El cielo sobre Barcelona estaba cubierto de nubes oscuras el día del funeral de mi padre, Richard Hall. Era británico, pero había forjado su vida —y su fortuna— en España. La iglesia de Santa María del Mar resonaba con los murmullos apagados de los dolientes, pero yo solo podía oír el eco de mis propios pasos al caminar detrás del ataúd. Fue un momento difícil, y aun así, mi esposo, Tomás Llorente, decidió hacerlo aún más doloroso.
Cuando me senté en la primera fila, se inclinó hacia mí, usando ese tono condescendiente que había aprendido a utilizar como arma.
"No eres necesario aquí", murmuró.
Lo miré. Sus ojos brillaban de impaciencia, como si quisiera que todo terminara pronto, como si la muerte de mi padre no fuera más que una molesta interrupción en su agenda. No respondí. Simplemente sonreí. Porque él no sabía nada, absolutamente nada, de lo que estaba a punto de descubrir.

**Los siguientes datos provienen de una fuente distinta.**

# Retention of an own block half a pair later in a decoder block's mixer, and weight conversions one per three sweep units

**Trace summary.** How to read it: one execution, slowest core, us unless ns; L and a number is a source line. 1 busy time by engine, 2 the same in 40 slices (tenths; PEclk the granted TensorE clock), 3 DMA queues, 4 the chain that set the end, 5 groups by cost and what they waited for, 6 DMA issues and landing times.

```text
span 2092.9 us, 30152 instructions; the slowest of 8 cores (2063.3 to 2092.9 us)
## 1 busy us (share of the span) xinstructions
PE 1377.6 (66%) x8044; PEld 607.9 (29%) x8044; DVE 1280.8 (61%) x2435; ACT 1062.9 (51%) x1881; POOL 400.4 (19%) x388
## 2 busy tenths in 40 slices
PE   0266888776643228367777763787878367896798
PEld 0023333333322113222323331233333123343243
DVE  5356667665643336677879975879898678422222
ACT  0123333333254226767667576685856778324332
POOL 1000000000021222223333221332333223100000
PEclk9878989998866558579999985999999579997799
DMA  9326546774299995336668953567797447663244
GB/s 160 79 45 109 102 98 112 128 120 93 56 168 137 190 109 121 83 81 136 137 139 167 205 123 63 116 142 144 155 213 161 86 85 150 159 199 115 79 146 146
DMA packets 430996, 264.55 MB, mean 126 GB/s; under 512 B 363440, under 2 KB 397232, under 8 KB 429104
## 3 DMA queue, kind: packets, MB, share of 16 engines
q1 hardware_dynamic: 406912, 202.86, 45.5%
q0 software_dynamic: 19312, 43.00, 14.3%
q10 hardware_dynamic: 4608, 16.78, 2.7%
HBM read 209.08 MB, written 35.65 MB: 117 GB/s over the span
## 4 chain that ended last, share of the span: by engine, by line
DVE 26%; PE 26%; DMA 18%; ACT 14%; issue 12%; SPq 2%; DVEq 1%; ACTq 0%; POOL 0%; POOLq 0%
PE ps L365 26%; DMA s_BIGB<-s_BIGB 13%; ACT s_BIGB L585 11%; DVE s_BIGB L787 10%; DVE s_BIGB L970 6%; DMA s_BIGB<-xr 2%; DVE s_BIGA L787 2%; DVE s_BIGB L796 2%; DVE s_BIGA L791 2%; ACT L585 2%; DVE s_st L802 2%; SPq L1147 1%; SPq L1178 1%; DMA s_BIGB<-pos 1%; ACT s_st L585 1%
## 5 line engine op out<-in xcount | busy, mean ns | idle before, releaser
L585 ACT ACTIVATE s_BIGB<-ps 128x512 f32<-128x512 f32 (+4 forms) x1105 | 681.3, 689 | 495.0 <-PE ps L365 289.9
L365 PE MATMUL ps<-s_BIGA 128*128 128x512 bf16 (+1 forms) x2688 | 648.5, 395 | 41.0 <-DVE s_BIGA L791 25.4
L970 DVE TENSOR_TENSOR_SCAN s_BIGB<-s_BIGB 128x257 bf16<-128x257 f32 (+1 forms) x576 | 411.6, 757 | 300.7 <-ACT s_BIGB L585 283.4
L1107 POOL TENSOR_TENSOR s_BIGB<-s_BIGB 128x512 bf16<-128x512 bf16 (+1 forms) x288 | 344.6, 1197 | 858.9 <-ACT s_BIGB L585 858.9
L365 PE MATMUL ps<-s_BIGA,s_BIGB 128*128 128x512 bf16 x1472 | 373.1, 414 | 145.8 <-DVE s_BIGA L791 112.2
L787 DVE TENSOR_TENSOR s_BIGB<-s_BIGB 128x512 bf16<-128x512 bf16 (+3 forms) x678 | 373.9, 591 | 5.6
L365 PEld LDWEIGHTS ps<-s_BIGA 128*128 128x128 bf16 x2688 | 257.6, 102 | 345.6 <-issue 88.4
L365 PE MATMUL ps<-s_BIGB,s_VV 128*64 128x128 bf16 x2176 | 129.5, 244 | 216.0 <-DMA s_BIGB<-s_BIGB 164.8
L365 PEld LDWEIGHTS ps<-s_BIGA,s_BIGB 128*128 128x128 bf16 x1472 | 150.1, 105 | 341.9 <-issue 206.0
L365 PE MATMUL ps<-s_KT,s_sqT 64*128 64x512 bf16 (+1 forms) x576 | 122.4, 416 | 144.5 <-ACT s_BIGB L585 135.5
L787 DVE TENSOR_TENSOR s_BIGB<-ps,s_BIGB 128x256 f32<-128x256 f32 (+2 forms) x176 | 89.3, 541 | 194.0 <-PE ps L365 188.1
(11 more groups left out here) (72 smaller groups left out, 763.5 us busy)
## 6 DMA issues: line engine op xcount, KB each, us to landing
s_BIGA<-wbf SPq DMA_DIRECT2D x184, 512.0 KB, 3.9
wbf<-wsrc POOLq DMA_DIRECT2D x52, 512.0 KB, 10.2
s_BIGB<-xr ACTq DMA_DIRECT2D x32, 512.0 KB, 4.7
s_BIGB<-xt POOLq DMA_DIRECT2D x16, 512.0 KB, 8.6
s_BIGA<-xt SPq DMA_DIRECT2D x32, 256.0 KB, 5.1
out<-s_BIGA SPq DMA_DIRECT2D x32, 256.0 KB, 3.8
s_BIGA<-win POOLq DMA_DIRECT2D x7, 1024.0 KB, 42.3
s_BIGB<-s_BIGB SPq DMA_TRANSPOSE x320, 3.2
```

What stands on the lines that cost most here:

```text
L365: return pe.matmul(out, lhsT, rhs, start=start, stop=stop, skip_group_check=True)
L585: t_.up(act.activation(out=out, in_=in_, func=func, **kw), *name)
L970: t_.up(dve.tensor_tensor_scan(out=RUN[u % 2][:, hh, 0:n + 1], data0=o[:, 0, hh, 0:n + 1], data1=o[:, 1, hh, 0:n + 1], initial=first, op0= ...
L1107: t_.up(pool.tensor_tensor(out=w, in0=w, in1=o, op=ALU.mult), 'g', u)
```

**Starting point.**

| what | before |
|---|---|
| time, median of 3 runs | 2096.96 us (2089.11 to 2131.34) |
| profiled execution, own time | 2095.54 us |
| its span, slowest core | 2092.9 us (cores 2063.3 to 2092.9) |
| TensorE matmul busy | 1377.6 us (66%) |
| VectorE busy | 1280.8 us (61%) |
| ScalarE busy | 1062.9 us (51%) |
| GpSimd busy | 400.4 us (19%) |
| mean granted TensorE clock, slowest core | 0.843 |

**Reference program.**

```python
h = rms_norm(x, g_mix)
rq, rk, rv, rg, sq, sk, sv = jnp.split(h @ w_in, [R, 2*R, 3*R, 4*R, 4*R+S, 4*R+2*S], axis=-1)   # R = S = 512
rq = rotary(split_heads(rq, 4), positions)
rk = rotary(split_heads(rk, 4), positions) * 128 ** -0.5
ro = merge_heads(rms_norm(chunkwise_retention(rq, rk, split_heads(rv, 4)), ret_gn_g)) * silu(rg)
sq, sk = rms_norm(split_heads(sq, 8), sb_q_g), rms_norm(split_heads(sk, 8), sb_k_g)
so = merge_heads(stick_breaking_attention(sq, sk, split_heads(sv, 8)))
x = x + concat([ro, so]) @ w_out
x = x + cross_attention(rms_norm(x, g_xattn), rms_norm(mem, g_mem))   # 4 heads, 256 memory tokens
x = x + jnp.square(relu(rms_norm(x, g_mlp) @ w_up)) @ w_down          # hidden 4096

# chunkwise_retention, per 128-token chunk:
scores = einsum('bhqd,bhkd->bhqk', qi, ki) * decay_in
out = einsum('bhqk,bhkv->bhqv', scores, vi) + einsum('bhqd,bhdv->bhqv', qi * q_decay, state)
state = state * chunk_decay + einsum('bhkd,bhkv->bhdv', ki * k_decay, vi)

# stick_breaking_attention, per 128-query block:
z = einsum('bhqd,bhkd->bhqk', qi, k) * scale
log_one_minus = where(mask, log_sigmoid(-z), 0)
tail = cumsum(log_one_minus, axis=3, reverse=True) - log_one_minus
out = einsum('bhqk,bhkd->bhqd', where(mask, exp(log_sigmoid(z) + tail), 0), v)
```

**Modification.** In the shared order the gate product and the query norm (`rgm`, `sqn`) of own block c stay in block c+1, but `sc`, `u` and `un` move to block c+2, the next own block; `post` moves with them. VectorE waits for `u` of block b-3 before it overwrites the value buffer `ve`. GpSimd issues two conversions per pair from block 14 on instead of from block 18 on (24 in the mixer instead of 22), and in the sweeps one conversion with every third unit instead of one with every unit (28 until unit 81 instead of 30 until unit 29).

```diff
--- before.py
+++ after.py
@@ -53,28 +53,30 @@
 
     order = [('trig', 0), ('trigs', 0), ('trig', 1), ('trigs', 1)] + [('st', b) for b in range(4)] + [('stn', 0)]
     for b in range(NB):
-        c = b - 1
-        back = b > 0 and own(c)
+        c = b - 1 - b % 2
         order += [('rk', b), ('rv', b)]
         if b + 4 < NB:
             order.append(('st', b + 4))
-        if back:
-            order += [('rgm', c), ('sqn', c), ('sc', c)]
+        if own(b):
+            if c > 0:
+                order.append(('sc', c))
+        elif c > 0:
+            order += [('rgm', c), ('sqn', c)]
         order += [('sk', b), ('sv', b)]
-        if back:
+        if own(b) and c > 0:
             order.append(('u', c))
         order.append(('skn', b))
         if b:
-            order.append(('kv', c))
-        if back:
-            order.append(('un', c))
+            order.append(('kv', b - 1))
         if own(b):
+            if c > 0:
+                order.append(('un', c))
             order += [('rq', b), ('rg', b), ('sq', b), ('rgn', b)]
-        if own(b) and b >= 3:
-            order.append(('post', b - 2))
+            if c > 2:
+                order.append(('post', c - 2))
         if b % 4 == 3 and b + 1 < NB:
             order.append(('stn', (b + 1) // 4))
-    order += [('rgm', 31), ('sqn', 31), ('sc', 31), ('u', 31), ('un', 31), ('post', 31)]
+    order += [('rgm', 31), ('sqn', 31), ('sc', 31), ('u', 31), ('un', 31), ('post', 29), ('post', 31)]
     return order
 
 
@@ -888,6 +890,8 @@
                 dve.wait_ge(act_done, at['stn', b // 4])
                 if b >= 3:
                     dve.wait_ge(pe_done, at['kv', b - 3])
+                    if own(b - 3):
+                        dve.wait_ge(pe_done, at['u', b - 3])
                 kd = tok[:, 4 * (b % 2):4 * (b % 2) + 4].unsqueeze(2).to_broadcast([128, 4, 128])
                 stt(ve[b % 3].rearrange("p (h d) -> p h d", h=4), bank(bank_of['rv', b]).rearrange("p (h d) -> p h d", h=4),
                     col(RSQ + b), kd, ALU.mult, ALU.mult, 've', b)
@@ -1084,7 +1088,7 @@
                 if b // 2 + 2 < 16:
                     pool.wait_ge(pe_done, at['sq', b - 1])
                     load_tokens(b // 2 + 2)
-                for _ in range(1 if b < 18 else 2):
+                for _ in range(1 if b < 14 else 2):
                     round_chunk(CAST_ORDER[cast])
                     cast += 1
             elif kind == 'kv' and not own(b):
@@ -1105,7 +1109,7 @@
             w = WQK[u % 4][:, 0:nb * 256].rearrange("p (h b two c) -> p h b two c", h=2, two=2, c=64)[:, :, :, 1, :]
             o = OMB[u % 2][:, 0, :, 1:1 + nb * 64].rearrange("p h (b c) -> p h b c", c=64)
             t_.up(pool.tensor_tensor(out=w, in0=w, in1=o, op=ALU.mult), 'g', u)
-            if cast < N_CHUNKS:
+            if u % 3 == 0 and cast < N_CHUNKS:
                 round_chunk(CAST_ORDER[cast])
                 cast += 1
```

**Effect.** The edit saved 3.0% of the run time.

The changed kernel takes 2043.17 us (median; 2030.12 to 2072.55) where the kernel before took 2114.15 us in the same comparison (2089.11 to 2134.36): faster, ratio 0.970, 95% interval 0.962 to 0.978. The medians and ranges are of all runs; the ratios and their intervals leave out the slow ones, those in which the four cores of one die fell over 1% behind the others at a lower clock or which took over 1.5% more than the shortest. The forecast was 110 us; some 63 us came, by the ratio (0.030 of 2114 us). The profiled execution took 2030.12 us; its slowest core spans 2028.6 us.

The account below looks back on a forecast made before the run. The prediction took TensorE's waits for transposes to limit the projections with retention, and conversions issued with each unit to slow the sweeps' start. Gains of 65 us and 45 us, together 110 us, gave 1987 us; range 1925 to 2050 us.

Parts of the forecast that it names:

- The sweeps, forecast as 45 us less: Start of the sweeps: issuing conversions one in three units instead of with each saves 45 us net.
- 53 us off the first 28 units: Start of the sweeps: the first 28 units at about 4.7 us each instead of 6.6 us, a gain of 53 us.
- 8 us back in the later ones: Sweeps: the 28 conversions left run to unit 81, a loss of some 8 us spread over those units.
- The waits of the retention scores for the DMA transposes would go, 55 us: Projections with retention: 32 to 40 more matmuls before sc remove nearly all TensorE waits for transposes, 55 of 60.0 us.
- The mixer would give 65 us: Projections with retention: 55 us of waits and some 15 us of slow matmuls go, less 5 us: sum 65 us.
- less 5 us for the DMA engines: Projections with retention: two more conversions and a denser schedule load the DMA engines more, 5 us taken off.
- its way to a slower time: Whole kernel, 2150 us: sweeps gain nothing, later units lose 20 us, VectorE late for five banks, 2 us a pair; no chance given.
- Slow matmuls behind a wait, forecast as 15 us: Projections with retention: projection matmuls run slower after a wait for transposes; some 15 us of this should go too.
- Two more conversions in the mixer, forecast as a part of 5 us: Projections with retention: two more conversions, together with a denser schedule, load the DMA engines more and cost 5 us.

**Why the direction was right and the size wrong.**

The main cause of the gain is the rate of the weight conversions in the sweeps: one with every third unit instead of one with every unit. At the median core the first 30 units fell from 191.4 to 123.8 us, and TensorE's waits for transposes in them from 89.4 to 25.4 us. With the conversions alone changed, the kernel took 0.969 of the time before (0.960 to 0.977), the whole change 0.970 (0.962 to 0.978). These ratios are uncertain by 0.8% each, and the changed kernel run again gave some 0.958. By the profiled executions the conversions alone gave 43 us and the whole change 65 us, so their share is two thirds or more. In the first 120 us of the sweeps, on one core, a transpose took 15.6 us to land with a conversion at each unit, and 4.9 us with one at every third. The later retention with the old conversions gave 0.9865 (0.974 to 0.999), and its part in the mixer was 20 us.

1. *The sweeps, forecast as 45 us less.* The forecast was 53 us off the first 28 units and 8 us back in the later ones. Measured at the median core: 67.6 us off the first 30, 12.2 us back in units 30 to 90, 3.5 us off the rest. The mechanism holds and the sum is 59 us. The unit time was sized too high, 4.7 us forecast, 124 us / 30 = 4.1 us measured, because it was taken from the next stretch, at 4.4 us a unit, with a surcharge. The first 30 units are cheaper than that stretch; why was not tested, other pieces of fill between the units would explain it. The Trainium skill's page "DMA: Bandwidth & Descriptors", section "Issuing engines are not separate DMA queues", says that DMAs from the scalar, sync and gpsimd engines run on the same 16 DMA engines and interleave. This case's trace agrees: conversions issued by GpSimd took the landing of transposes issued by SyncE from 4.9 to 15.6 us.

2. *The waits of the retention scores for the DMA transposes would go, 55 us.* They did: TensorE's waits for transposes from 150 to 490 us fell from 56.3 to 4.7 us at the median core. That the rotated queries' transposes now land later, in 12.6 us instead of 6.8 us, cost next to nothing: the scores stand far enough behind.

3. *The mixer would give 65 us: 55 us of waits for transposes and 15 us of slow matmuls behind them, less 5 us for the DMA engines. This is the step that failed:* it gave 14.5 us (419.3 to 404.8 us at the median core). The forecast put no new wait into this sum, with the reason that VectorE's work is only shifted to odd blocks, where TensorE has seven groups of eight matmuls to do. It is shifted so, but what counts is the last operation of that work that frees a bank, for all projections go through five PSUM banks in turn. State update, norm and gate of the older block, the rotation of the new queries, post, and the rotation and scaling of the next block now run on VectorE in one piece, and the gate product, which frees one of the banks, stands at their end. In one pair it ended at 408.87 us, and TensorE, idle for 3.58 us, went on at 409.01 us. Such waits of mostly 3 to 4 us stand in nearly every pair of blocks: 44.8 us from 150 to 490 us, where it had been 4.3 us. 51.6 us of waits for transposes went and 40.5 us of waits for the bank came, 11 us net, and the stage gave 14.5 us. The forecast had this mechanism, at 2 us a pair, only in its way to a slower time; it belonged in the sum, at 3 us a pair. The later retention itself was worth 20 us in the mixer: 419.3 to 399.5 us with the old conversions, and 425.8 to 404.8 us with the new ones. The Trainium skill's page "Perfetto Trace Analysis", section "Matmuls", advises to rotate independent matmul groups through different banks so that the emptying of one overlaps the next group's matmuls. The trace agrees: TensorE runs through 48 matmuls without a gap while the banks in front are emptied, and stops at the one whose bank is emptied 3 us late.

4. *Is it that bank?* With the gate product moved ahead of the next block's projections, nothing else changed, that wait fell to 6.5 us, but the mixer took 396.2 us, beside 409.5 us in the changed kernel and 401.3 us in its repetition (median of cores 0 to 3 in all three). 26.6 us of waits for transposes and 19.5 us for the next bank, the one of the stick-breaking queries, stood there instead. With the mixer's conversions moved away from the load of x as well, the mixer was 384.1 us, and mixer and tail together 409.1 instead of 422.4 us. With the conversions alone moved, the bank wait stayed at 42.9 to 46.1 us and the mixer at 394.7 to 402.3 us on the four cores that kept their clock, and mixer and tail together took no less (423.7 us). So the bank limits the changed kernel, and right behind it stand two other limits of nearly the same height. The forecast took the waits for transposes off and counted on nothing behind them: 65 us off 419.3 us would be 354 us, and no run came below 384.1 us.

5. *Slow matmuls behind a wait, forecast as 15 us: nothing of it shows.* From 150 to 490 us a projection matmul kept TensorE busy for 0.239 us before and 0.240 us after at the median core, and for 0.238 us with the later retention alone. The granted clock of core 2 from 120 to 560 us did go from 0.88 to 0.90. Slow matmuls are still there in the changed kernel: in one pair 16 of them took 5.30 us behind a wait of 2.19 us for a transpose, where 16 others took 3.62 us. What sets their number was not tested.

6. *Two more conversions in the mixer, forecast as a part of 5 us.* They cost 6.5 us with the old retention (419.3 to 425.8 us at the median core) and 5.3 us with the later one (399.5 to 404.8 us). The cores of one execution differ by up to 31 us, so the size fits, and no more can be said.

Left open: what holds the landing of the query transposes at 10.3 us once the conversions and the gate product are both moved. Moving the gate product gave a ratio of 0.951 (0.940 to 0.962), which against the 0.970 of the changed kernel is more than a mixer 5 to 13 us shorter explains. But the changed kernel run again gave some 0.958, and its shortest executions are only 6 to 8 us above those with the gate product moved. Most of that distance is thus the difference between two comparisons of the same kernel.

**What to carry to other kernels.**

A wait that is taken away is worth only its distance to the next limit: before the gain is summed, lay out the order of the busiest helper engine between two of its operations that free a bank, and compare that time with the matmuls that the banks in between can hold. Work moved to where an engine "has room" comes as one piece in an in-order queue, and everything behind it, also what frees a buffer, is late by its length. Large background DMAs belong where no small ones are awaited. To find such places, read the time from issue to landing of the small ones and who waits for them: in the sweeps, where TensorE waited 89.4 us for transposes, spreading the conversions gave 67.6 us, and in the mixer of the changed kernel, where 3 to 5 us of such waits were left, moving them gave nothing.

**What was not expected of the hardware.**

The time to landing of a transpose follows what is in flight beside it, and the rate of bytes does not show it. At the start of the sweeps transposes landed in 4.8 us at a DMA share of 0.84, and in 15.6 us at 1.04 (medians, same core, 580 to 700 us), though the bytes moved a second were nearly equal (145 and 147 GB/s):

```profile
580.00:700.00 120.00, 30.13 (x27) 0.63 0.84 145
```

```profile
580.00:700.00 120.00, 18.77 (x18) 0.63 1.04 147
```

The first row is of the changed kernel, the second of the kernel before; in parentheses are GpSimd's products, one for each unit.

El funeral fue un evento muy solemne. Discursos, flores blancas, miradas sombrías. Permanecí en silencio, con la fuerza de quien acaba de despertar de un largo sueño. Tomás, en cambio, parecía irritado por mi distancia: estaba acostumbrado a que le hiciera preguntas, dudara, obedeciera.

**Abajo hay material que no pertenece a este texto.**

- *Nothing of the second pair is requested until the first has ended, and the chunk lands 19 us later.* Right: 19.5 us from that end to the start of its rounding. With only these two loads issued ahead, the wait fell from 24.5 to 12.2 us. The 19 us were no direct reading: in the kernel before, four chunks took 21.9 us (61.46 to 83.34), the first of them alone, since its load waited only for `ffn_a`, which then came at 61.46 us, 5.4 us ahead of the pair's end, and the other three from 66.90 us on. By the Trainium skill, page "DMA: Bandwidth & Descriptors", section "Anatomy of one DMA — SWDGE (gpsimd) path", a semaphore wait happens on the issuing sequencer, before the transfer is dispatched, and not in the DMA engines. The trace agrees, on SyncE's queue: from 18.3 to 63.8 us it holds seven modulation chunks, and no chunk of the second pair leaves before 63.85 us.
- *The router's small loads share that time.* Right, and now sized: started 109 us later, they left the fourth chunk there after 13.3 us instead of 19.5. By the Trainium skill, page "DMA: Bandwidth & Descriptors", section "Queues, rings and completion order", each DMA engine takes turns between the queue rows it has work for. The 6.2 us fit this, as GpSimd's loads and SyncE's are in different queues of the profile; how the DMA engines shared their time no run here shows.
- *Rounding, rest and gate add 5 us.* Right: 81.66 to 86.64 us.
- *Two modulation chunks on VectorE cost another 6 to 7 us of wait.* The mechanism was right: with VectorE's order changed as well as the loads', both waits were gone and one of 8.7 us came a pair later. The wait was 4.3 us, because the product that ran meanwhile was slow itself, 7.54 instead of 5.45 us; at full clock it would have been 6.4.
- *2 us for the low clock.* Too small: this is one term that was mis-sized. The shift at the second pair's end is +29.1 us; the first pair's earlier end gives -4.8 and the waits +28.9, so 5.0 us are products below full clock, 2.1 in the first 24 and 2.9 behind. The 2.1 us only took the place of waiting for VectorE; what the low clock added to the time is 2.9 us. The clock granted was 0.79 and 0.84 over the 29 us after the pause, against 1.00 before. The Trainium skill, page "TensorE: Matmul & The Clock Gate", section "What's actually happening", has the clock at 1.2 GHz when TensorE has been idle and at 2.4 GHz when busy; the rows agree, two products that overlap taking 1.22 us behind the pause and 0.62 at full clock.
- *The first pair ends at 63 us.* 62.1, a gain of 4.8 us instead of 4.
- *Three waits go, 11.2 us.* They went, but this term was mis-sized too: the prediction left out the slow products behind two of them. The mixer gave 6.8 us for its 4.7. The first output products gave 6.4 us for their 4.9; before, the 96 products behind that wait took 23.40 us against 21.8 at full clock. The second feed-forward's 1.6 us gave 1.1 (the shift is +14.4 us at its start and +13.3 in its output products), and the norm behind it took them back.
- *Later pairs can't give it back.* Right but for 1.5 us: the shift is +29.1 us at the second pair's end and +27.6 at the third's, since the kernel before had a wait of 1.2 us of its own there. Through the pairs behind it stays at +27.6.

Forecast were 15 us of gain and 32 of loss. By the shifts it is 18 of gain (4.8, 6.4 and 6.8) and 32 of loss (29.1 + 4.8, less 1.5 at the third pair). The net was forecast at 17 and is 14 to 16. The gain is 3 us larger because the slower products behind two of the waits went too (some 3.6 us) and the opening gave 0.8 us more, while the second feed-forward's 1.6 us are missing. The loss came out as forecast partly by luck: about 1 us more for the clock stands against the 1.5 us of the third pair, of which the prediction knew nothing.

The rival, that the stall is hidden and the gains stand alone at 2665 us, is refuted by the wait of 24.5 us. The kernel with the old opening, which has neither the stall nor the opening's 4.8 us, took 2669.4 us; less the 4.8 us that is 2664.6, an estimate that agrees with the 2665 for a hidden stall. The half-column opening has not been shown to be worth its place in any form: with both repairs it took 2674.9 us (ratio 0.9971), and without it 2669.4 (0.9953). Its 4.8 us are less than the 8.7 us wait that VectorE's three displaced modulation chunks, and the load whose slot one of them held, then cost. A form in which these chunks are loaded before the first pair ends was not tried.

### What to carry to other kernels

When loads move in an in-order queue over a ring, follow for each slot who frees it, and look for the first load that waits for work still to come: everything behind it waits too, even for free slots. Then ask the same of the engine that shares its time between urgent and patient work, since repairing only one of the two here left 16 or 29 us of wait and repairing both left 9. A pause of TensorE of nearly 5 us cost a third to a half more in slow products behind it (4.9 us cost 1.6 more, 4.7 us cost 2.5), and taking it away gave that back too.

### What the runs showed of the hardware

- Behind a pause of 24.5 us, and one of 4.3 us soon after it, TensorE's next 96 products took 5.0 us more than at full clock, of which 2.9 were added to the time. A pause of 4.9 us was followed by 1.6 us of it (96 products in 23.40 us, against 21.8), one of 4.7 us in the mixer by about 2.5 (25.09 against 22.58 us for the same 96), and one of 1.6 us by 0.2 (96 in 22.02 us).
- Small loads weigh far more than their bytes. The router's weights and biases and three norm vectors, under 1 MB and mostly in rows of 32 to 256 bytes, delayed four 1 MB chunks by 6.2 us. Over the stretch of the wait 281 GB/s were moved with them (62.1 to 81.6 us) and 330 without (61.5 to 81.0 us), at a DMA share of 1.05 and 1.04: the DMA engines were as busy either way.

Al salir de la iglesia, se volvió hacia mí para añadir algo, pero se le quebró la voz de golpe. Frente al edificio, tres limusinas negras estaban estacionadas en fila, impecables, reluciendo bajo el cielo gris.
Tomás se puso pálido.
"¿Quiénes son estos hombres?" murmuró.
De los vehículos salieron hombres: trajes oscuros, porte profesional, movimientos perfectamente sincronizados. No eran simples guardaespaldas ni conductores contratados para la ocasión. Eran el tipo de personal que solo trabaja para quienes pueden pagar por su silencio y lealtad.
Me acerqué a él y le puse una mano en el brazo, como si estuviéramos compartiendo un secreto íntimo.
"Trabajan para mí", respondí con calma.
Tomás retrocedió un poco, desconcertado, casi asustado.
Caminé hacia el primer vehículo. El líder del grupo, un hombre alto de mirada penetrante, me abrió la puerta con una reverencia respetuosa.
"Señora Hall, estamos a su servicio", dijo.